The Problem: Data Graveyard

I kept saving recipe videos on YouTube, but the playlist quickly became a graveyard — a growing collection where inspiration was forgotten. I found myself scrolling through a flat list of thumbnails, unable to tell if a recipe fit my needs, and usually gave up to search for something new instead.

The Concept

I built RecipeBrain to turn a list of bookmarks into an intelligent kitchen assistant that understands the context behind every video, the project focuses on three interactions:

Agentic Discovery: Chat with an AI assistant to filter, compare, and recommend saved recipes by ingredients, time, or mood.

Automated Extraction: importing a recipe from a YouTube link with AI-extracted metadata.

Smarter Filing: browsing and filtering a structured collection by time, difficulty, cuisine, and dietary needs.

How It Was Built — With AI

Step 1: Design in Figma

Natural hand gestures control the AR experience — diners performs an opening hand gesture to activate the menu, close it to dismiss, and use grabbing motions to select items.
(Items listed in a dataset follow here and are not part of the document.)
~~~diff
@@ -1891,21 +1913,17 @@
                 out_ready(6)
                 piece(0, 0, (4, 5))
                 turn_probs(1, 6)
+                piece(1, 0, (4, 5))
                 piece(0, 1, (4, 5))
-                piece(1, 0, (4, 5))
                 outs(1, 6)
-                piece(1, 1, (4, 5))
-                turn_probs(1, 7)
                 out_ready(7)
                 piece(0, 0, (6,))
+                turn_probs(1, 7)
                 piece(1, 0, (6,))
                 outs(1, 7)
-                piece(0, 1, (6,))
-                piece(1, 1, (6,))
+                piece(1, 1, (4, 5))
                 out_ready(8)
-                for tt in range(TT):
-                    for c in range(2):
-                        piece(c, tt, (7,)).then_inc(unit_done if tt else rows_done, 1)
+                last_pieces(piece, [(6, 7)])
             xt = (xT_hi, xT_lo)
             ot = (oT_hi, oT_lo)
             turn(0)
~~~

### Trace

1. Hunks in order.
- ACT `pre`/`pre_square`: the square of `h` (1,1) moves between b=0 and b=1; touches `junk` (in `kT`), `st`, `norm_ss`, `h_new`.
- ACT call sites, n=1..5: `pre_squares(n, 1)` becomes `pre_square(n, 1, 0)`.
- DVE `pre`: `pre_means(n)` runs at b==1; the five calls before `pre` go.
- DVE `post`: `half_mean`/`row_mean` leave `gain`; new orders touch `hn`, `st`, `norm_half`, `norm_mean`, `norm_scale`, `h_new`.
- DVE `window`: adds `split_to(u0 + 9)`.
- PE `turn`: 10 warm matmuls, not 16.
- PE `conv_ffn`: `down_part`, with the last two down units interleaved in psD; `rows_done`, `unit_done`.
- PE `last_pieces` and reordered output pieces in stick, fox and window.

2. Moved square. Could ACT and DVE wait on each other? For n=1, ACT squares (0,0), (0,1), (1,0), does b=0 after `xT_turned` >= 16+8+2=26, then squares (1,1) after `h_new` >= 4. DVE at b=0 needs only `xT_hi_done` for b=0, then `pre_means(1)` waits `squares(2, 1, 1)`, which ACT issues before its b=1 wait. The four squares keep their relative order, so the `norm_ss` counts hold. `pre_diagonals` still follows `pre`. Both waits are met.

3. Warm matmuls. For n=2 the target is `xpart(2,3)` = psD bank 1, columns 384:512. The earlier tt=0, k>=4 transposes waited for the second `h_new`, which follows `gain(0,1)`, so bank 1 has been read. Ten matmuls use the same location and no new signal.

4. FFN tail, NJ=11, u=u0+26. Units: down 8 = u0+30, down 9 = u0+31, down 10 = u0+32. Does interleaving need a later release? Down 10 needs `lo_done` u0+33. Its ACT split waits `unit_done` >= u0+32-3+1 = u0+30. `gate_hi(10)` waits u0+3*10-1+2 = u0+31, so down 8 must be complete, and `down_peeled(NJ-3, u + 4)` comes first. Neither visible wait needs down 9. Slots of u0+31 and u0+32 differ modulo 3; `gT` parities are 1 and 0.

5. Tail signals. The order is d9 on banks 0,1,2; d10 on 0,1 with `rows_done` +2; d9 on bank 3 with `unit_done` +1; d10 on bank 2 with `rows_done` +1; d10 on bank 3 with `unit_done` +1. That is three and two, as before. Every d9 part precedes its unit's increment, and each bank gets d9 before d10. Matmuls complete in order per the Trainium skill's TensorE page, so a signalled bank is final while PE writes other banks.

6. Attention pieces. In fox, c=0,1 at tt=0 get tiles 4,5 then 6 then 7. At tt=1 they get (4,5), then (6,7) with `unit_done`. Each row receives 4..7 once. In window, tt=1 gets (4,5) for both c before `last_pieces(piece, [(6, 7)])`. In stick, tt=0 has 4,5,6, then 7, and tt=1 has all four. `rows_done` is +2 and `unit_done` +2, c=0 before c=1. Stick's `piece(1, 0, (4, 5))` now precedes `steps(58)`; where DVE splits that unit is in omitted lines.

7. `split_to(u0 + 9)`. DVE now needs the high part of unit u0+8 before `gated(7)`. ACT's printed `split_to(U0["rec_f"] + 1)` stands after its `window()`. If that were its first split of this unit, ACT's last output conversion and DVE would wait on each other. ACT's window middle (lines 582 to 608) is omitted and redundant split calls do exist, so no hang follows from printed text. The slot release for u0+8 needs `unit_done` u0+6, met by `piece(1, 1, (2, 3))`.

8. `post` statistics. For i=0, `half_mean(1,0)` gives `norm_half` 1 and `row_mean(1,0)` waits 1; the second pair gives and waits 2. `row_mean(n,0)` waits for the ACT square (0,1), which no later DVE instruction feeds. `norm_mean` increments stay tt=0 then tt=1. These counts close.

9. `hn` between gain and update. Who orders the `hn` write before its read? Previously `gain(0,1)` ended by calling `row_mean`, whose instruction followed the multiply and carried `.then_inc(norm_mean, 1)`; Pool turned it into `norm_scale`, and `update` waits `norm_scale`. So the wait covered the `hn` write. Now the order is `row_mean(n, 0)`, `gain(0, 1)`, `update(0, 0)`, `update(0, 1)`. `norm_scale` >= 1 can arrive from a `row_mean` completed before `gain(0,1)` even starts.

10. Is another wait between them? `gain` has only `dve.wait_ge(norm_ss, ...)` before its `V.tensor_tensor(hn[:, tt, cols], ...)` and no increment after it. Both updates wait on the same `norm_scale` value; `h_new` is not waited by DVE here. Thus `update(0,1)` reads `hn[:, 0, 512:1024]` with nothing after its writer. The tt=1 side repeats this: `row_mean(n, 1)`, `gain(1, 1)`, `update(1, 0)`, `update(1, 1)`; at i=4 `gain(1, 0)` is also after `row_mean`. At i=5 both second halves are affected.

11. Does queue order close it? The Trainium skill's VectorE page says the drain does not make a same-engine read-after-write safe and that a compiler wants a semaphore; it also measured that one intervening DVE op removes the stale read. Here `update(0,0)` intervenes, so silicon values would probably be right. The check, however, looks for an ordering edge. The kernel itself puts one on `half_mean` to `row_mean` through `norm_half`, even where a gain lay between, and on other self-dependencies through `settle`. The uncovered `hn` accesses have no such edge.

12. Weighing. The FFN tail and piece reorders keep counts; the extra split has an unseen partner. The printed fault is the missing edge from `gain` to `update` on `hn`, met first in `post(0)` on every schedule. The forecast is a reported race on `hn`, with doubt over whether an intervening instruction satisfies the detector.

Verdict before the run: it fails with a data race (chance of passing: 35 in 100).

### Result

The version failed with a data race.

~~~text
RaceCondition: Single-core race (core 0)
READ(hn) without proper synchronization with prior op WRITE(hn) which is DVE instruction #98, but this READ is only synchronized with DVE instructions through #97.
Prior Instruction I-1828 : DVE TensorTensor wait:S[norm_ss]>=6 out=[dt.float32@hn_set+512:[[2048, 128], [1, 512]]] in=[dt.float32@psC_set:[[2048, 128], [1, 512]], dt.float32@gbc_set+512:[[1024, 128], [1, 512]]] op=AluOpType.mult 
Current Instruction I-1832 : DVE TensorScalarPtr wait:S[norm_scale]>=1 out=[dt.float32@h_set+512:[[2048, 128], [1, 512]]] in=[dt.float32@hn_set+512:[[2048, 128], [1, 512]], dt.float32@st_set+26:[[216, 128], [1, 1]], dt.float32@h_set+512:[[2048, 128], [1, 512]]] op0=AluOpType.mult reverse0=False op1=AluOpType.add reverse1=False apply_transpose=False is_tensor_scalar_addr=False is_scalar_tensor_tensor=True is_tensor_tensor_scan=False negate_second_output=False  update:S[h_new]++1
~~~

Step 2: Translate Design to Code

Use Claude Code + FigmaMCP to convert Figma designs into React components, keeping implementation aligned with design tokens.

Step 3: Define the Technical Architecture

Use Claude to work through stack decisions, data structure, AI prompt architecture, and implementation sequence to produce a technical brief that guides the build.

Step 4: Wire Up Data and AI Chat

Connect pre-seeded recipe JSON to UI components. Implement the AI chat using Gemini 2.5 Flash, passing the full collection as context with each prompt.

Step 5: Deploy to Vercel

Push to GitHub and deploy via Vercel with the Gemini API key as an environment variable.

Step 6: Add YouTube Import Feature

Build a serverless function that extracts a YouTube transcript, parses it into structured recipe data via Gemini, and wires it into the existing Add Recipe flow. Capped at 2 imports per session.

Step 7: Evaluate + Refine with Braintrust

Use Braintrust (an AI evaluation platform) to test chat accuracy and import parsing quality. Refine system prompts based on results.